**Directions**
Which lines in the records below mention the word "bytes"? Copy each one out.

Records from a collection
* * * * * * *

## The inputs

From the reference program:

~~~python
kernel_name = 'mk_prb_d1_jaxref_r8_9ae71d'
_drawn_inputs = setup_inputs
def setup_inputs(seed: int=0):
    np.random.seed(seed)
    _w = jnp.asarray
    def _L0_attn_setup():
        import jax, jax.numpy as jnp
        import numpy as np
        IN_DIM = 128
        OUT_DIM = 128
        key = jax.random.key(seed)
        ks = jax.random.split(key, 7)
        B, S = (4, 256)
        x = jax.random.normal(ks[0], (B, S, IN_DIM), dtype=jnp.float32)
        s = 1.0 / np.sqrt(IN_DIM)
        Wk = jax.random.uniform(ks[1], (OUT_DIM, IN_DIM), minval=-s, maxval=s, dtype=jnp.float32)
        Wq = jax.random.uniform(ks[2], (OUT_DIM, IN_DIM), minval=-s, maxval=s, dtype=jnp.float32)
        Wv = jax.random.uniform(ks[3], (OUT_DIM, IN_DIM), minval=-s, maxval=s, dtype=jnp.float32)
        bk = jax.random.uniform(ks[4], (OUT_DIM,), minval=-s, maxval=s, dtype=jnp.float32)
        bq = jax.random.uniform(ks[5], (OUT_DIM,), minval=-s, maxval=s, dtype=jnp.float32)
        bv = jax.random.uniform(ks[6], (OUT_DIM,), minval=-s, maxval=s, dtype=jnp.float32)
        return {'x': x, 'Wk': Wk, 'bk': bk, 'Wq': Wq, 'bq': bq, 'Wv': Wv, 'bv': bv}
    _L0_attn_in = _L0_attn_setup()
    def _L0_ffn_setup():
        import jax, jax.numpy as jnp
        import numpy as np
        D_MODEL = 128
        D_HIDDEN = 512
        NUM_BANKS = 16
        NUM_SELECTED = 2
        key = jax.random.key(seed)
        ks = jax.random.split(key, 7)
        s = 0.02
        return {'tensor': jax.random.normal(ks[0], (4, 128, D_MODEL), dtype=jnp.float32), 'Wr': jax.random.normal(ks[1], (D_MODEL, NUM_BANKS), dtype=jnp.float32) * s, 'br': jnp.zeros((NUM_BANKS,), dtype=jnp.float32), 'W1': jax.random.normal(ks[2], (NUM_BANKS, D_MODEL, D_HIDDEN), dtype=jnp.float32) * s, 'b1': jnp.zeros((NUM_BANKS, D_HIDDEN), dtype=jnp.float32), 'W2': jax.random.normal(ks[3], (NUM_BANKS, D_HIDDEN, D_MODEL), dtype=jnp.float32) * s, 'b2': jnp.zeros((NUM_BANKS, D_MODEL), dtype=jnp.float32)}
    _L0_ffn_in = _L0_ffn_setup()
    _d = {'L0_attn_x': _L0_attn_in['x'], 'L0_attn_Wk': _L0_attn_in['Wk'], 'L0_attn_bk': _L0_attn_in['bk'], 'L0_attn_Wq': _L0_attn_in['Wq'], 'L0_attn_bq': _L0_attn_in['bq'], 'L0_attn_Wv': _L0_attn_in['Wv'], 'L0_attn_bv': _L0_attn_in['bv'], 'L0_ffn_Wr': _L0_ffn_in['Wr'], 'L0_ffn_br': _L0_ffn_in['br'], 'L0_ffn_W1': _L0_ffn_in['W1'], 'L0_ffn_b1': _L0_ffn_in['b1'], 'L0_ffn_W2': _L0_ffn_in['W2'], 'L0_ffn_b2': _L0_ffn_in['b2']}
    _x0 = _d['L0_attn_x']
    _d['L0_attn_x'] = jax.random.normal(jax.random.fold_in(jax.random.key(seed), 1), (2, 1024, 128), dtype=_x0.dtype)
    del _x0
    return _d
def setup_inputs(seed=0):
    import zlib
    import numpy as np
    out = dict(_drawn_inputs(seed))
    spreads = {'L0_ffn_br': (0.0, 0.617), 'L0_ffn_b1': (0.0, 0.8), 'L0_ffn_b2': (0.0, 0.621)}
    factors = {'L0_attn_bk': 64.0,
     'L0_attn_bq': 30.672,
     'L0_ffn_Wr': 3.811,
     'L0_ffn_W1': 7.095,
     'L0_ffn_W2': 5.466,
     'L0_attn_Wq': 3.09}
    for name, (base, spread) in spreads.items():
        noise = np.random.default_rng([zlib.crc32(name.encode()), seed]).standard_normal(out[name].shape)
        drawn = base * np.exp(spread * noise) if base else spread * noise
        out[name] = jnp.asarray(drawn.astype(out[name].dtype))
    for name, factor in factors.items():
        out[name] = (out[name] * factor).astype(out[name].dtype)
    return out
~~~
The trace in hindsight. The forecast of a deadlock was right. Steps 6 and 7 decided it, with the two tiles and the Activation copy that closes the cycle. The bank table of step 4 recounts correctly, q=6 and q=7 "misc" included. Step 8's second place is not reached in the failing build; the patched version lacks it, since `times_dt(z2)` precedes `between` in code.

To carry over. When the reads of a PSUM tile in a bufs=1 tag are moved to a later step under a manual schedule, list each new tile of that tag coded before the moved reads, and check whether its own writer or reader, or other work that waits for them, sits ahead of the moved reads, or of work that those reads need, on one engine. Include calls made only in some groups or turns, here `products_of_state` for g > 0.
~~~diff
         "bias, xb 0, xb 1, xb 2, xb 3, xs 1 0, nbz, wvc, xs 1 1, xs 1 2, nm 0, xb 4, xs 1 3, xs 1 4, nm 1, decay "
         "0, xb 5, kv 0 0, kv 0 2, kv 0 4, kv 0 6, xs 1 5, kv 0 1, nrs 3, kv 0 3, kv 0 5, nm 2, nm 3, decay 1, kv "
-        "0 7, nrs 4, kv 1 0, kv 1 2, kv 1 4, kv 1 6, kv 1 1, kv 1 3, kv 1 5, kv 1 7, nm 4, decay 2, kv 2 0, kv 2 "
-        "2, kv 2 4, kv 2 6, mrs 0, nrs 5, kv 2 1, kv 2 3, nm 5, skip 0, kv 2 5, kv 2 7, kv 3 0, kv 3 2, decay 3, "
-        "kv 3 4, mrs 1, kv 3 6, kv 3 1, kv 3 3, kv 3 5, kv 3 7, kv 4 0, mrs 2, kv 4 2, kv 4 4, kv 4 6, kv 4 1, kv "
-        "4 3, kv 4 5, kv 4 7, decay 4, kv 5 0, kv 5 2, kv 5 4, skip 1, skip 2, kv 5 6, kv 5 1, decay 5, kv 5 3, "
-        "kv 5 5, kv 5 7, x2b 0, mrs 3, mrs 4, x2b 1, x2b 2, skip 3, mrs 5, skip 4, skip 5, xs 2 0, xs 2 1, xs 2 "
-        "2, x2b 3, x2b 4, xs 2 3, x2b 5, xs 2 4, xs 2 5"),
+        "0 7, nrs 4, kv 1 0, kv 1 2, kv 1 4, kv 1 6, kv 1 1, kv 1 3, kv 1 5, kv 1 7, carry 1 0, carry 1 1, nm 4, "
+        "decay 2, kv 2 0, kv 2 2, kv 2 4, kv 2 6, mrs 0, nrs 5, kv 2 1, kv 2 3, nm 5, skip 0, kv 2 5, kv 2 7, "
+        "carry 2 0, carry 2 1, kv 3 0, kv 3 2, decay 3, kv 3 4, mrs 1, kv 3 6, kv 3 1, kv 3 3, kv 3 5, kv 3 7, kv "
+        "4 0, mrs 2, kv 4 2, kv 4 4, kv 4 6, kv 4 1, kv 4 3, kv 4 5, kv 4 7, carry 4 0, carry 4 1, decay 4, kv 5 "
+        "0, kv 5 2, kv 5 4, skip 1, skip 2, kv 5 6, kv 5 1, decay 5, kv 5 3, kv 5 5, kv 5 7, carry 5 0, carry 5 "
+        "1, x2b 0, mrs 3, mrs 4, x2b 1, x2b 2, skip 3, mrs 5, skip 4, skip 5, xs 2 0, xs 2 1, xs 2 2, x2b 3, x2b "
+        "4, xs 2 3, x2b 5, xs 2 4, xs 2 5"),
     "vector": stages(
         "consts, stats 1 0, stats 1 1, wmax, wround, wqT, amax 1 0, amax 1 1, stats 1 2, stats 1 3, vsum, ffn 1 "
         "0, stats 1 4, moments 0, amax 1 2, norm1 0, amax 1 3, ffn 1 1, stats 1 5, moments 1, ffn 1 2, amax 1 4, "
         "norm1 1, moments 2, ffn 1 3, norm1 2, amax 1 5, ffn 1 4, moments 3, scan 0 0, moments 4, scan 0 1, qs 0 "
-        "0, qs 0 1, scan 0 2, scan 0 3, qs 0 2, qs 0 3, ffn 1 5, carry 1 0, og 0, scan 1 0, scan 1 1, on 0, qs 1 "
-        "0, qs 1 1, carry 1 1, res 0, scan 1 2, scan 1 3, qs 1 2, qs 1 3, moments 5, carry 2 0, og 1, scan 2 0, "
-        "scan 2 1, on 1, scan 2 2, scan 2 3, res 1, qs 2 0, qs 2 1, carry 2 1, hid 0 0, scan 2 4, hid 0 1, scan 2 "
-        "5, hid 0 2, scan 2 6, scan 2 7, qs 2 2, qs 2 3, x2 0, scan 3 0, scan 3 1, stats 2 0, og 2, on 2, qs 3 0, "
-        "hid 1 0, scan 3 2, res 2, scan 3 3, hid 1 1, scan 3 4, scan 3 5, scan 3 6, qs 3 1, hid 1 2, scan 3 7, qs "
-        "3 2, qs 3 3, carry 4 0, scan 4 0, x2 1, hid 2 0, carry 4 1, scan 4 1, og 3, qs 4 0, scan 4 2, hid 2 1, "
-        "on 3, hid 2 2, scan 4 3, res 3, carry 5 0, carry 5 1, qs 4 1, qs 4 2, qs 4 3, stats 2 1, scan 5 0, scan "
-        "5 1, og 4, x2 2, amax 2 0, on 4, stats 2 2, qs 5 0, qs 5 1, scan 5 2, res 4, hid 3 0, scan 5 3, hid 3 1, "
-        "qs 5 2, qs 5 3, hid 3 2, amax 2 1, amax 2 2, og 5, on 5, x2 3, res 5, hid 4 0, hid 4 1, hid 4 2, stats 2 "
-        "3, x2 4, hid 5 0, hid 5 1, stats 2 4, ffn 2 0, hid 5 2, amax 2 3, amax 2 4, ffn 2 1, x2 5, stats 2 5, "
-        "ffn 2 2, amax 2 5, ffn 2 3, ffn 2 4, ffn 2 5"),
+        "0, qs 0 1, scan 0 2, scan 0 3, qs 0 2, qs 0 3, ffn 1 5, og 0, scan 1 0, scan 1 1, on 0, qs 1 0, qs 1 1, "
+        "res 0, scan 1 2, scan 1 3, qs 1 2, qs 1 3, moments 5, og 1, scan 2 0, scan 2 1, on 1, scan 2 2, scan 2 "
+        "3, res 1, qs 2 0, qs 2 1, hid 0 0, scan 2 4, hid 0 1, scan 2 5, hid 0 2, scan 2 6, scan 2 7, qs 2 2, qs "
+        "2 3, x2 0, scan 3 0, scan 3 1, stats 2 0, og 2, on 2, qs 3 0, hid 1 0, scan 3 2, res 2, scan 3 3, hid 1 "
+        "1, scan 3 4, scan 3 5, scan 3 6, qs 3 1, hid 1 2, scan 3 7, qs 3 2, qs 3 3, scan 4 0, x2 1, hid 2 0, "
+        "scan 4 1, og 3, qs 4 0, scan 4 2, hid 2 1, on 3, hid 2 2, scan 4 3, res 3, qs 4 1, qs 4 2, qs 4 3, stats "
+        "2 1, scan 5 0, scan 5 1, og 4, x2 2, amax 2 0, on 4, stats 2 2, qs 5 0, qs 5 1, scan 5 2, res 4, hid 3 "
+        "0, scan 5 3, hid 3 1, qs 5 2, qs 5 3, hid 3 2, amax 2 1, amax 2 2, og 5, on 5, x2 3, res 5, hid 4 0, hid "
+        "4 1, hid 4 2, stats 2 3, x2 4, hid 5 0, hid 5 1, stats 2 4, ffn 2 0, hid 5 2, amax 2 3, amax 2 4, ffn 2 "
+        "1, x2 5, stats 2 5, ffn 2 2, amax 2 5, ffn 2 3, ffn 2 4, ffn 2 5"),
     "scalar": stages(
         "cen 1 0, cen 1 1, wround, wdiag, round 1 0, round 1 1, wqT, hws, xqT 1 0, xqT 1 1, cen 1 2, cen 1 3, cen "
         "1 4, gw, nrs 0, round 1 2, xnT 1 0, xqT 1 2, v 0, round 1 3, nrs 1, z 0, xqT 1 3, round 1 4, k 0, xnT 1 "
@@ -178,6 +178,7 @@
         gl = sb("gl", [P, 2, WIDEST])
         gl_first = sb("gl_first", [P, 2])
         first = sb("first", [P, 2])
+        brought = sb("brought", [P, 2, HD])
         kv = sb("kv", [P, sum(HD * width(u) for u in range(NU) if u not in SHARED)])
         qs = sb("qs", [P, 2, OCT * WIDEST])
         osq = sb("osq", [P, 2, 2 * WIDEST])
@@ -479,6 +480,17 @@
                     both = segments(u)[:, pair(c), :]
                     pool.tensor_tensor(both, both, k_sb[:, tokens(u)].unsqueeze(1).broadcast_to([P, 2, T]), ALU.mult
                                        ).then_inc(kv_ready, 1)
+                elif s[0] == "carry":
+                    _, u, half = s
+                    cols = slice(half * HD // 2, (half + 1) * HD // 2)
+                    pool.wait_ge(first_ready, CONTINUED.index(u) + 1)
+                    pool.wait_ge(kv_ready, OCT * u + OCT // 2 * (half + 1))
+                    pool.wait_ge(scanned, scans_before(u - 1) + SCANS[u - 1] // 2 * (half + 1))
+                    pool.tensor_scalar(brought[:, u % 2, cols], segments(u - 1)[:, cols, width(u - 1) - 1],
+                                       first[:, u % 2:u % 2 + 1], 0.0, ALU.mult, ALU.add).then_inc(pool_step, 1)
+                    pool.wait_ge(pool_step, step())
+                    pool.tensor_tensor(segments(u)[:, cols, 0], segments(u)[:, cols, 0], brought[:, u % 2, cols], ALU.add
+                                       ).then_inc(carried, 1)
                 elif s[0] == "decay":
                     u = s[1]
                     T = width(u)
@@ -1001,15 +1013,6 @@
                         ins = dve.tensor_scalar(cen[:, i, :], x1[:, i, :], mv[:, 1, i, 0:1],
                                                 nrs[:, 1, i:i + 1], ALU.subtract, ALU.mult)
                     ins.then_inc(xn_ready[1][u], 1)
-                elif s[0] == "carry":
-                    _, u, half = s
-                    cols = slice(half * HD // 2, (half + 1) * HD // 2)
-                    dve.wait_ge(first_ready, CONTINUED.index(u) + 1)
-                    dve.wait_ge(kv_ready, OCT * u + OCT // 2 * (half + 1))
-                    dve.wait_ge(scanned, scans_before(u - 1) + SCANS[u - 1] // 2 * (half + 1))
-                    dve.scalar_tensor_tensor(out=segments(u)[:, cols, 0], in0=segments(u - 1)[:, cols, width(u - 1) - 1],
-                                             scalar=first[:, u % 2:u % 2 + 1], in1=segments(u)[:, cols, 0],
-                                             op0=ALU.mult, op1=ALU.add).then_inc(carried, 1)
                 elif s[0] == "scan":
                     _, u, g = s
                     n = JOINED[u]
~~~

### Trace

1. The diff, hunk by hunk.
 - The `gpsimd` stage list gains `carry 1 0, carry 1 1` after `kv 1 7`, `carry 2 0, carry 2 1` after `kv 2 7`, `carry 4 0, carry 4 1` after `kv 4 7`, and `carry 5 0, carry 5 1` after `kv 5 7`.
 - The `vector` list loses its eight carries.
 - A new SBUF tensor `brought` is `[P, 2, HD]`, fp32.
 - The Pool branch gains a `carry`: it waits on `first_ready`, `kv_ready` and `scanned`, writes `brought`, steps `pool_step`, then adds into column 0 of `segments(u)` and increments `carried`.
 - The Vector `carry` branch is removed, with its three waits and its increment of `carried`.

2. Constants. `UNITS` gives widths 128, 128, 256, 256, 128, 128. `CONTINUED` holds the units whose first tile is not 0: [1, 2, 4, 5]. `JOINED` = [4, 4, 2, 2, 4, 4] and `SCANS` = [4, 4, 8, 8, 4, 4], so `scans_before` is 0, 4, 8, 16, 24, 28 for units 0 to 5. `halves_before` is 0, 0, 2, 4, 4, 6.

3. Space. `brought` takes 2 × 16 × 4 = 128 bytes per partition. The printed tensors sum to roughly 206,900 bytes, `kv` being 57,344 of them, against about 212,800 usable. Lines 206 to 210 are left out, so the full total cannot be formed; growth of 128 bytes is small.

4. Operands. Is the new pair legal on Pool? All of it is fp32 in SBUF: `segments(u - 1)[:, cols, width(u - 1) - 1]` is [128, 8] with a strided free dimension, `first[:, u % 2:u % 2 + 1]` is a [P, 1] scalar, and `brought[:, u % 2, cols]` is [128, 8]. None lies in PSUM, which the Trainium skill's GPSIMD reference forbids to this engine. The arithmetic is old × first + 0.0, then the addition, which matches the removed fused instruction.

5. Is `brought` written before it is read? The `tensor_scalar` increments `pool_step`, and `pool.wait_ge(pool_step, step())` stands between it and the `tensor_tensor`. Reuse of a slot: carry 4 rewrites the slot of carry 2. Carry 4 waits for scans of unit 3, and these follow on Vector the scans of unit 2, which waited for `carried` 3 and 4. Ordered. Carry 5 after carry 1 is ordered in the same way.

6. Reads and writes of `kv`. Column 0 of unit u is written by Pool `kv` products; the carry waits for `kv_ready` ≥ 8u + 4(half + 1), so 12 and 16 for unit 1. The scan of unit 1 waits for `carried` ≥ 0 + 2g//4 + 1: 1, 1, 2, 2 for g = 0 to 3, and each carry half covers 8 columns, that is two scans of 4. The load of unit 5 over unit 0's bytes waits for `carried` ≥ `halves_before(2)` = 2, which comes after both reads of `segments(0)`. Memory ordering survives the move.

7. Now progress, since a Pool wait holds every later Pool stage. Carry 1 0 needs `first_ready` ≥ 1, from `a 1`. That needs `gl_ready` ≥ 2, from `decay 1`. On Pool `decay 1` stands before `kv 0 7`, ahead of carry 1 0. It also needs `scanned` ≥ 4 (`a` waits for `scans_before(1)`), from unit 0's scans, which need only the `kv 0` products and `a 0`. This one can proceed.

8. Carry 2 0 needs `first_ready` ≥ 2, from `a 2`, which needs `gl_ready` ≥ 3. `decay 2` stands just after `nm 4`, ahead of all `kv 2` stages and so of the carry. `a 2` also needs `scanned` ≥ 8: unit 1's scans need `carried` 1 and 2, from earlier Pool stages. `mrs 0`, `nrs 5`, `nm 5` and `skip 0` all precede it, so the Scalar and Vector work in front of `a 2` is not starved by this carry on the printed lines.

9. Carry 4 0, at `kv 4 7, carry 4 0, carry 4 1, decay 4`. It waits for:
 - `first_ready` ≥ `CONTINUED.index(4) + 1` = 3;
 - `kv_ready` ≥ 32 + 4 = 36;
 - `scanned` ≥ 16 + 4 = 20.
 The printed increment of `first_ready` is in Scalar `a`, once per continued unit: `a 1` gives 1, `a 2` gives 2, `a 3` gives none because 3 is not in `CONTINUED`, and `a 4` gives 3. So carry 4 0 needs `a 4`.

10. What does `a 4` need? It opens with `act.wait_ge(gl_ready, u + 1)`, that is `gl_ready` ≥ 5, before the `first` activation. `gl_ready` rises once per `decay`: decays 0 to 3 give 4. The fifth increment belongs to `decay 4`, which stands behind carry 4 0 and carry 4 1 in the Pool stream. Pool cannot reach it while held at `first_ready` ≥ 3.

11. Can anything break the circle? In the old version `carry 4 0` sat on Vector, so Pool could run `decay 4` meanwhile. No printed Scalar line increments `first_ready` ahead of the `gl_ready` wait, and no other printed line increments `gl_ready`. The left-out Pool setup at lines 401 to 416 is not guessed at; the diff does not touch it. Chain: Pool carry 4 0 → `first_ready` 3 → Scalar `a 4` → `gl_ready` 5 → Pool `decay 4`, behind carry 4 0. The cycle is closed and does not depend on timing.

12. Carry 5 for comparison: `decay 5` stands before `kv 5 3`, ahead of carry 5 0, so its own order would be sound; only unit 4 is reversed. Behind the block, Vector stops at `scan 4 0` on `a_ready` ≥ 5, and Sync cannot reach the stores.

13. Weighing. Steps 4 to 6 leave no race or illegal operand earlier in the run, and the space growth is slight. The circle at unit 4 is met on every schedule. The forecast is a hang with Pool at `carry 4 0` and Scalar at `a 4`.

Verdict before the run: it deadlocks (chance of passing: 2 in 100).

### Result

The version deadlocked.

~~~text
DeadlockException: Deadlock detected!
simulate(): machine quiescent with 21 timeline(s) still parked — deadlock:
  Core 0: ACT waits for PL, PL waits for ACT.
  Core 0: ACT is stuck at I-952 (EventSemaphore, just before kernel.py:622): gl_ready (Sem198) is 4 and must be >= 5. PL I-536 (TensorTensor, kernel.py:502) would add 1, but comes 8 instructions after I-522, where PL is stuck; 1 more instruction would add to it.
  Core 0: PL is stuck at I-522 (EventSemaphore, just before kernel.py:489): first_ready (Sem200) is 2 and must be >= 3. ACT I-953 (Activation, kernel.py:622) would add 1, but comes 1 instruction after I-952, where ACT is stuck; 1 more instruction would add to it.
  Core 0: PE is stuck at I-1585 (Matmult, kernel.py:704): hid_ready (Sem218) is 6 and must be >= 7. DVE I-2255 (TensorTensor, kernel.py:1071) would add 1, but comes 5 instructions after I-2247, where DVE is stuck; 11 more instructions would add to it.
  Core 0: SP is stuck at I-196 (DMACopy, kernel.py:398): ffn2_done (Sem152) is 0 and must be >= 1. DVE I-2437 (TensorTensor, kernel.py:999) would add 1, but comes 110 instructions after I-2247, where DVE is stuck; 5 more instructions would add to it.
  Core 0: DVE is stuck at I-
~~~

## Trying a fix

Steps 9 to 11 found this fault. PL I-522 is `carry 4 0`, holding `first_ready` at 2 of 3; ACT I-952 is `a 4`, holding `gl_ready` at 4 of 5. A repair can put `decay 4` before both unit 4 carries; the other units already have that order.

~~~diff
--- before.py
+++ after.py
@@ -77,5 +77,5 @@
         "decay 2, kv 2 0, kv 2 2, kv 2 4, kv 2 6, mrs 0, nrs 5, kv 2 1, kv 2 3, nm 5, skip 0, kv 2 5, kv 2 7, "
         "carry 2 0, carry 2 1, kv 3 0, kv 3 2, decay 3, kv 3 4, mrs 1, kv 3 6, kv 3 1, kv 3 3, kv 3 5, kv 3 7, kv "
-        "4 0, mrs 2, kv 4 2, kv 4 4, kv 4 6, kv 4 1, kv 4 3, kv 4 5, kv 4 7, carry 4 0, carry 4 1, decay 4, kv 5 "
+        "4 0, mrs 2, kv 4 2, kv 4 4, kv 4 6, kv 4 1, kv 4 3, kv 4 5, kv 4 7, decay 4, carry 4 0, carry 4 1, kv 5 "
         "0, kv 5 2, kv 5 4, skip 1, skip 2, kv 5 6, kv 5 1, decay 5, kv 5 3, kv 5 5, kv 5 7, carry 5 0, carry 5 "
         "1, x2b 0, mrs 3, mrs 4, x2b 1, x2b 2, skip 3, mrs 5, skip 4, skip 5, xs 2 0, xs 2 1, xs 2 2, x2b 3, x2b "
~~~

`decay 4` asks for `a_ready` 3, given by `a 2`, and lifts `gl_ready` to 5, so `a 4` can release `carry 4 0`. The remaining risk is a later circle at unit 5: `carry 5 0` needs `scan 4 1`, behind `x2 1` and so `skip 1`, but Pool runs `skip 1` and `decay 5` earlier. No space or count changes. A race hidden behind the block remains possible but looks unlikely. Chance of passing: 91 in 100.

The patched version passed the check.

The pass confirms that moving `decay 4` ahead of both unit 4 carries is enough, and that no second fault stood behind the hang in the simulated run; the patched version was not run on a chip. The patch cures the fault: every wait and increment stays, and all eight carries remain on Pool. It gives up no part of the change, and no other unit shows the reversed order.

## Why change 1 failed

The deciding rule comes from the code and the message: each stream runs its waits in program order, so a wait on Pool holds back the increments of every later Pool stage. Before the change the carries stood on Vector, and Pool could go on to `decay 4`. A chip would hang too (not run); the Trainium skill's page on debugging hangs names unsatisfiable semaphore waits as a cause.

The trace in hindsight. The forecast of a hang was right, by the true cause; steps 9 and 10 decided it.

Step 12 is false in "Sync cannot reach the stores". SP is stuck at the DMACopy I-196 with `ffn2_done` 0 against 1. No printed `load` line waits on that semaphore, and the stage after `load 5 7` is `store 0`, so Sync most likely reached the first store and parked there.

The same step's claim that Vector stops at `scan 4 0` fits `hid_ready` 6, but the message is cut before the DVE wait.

* * * * * * *

**Solution for this exercise**
3. Space. `brought` takes 2 × 16 × 4 = 128 bytes per partition. The printed tensors sum to roughly 206,900 bytes, `kv` being 57,344 of them, against about 212,800 usable. Lines 206 to 210 are left out, so the full total cannot be formed; growth of 128 bytes is small.
6. Reads and writes of `kv`. Column 0 of unit u is written by Pool `kv` products; the carry waits for `kv_ready` ≥ 8u + 4(half + 1), so 12 and 16 for unit 1. The scan of unit 1 waits for `carried` ≥ 0 + 2g//4 + 1: 1, 1, 2, 2 for g = 0 to 3, and each carry half covers 8 columns, that is two scans of 4. The load of unit 5 over unit 0's bytes waits for `carried` ≥ `halves_before(2)` = 2, which comes after both reads of `segments(0)`. Memory ordering survives the move.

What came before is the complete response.